## Your task
Pull out every line below that holds the word "loop".

## Supplied data
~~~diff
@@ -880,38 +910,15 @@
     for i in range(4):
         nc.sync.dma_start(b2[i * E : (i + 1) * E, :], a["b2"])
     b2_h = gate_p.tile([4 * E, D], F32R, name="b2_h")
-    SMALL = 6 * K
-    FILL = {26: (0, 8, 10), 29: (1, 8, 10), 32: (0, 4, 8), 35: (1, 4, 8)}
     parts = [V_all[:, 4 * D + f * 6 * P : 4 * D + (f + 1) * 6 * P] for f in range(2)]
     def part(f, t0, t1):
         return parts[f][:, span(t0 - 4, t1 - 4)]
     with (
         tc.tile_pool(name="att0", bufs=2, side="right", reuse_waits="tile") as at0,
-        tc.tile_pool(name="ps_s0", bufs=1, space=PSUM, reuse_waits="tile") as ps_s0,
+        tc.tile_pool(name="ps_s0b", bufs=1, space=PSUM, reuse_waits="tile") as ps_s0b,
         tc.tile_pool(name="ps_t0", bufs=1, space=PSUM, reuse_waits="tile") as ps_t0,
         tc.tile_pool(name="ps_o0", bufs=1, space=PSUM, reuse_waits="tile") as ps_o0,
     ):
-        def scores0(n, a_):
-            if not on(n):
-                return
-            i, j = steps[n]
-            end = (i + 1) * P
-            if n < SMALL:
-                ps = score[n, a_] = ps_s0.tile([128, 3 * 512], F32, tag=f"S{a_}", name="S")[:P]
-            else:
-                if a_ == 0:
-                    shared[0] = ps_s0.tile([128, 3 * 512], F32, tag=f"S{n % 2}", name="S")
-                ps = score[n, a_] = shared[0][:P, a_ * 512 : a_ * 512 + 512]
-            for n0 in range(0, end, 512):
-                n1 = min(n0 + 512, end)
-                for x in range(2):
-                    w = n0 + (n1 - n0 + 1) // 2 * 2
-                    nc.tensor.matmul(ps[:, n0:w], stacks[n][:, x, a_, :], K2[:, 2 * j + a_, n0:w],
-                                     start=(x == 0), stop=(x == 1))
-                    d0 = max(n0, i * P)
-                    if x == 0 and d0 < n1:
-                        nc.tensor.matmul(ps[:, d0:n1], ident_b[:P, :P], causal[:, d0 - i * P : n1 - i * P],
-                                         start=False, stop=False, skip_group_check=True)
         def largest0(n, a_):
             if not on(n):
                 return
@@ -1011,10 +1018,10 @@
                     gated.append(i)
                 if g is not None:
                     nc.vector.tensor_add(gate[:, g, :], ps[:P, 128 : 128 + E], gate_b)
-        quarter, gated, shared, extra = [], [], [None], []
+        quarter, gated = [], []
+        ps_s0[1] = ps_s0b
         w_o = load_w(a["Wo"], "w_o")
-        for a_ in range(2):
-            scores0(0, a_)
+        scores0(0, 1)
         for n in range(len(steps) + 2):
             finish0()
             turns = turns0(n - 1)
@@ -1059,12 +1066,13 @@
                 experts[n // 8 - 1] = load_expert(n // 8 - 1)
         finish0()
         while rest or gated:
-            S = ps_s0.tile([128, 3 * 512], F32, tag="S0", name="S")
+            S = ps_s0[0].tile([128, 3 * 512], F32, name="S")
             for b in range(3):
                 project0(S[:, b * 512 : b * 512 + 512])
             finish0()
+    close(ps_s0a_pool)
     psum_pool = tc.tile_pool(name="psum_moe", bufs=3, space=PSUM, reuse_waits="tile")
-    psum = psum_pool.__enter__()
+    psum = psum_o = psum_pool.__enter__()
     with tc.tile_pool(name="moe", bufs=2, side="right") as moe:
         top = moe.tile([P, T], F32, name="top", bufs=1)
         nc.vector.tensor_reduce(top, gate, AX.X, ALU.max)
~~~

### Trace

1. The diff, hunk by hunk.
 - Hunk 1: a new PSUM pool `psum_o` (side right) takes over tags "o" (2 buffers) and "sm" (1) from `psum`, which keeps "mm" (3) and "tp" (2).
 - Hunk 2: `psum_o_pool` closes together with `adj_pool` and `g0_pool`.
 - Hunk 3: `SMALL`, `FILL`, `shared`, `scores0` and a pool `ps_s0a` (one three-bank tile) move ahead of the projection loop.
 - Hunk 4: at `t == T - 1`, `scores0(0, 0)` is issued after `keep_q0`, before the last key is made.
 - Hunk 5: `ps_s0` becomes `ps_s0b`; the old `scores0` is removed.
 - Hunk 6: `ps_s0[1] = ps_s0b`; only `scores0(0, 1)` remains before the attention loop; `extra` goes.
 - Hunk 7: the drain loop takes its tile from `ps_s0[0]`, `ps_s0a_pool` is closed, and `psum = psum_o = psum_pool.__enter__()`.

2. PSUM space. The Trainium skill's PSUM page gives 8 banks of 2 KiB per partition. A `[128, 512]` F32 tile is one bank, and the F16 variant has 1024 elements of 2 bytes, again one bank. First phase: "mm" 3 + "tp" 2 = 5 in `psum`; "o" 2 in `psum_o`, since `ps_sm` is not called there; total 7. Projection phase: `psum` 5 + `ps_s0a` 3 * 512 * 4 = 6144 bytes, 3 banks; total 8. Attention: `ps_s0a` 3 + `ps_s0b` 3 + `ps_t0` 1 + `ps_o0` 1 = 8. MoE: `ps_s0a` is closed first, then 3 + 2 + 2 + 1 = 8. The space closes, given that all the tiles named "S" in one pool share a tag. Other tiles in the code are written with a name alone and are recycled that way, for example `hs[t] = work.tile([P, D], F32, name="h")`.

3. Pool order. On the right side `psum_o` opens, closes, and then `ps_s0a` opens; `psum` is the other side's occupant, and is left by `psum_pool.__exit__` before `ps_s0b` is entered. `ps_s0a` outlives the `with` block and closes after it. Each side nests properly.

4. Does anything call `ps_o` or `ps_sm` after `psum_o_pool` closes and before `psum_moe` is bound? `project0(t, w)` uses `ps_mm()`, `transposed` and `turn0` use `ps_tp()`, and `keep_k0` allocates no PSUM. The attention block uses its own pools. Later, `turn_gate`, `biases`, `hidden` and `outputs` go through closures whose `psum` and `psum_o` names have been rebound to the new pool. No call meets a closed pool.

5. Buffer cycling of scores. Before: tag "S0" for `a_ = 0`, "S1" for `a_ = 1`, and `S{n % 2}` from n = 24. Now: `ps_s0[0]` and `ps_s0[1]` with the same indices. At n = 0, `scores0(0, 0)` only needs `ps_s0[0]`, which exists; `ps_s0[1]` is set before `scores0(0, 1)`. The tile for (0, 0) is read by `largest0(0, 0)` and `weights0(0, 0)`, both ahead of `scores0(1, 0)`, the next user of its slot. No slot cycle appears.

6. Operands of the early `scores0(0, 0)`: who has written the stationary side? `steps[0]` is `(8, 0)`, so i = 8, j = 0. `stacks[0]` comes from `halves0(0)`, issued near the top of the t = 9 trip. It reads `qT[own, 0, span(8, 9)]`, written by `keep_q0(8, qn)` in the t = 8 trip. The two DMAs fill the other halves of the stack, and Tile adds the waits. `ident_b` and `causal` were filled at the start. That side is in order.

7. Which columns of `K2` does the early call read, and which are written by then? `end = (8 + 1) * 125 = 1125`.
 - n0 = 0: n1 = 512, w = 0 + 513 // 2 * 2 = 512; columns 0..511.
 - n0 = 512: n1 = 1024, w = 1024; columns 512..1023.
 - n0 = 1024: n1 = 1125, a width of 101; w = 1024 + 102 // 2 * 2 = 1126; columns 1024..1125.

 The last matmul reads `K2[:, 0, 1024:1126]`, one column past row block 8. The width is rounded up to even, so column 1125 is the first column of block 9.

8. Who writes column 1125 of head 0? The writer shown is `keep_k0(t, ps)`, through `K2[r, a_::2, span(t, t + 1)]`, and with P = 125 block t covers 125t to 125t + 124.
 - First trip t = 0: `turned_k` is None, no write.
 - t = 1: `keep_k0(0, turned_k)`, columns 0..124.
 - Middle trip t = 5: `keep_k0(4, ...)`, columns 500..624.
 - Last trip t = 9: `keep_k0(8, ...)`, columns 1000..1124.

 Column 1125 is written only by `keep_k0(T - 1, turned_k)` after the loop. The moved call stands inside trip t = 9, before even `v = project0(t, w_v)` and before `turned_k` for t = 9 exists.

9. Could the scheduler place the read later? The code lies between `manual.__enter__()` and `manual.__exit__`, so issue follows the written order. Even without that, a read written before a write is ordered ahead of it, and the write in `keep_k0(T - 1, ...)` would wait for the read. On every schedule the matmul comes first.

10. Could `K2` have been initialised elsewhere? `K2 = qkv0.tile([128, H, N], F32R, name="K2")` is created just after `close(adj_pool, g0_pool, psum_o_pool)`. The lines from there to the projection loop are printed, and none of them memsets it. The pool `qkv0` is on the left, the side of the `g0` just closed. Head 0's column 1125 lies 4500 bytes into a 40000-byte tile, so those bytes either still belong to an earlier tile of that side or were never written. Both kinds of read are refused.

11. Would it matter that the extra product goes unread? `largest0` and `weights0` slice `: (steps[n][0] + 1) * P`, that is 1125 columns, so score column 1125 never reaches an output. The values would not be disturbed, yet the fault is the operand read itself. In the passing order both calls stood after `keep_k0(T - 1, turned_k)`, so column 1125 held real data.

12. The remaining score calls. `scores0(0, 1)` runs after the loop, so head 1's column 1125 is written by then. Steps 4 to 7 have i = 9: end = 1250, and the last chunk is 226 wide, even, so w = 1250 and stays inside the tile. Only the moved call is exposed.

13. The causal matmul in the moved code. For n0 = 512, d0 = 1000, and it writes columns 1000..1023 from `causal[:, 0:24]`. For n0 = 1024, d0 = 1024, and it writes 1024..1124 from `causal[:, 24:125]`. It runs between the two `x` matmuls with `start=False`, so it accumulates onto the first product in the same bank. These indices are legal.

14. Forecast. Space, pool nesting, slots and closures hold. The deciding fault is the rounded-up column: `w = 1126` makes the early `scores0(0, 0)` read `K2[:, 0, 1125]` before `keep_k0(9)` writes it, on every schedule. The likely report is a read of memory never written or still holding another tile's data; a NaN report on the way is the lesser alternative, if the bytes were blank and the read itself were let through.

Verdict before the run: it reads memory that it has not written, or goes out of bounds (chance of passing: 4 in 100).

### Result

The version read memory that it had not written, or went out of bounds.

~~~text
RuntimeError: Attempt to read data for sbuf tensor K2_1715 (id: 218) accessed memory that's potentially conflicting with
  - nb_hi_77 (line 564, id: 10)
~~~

## Task solution
 - Hunk 3: `SMALL`, `FILL`, `shared`, `scores0` and a pool `ps_s0a` (one three-bank tile) move ahead of the projection loop.
 - Hunk 6: `ps_s0[1] = ps_s0b`; only `scores0(0, 1)` remains before the attention loop; `extra` goes.
 - Hunk 7: the drain loop takes its tile from `ps_s0[0]`, `ps_s0a_pool` is closed, and `psum = psum_o = psum_pool.__enter__()`.
 Column 1125 is written only by `keep_k0(T - 1, turned_k)` after the loop. The moved call stands inside trip t = 9, before even `v = project0(t, w_v)` and before `turned_k` for t = 9 exists.
10. Could `K2` have been initialised elsewhere? `K2 = qkv0.tile([128, H, N], F32R, name="K2")` is created just after `close(adj_pool, g0_pool, psum_o_pool)`. The lines from there to the projection loop are printed, and none of them memsets it. The pool `qkv0` is on the left, the side of the `g0` just closed. Head 0's column 1125 lies 4500 bytes into a 40000-byte tile, so those bytes either still belong to an earlier tile of that side or were never written. Both kinds of read are refused.
12. The remaining score calls. `scores0(0, 1)` runs after the loop, so head 1's column 1125 is written by then. Steps 4 to 7 have i = 9: end = 1250, and the last chunk is 226 wide, even, so w = 1250 and stays inside the tile. Only the moved call is exposed.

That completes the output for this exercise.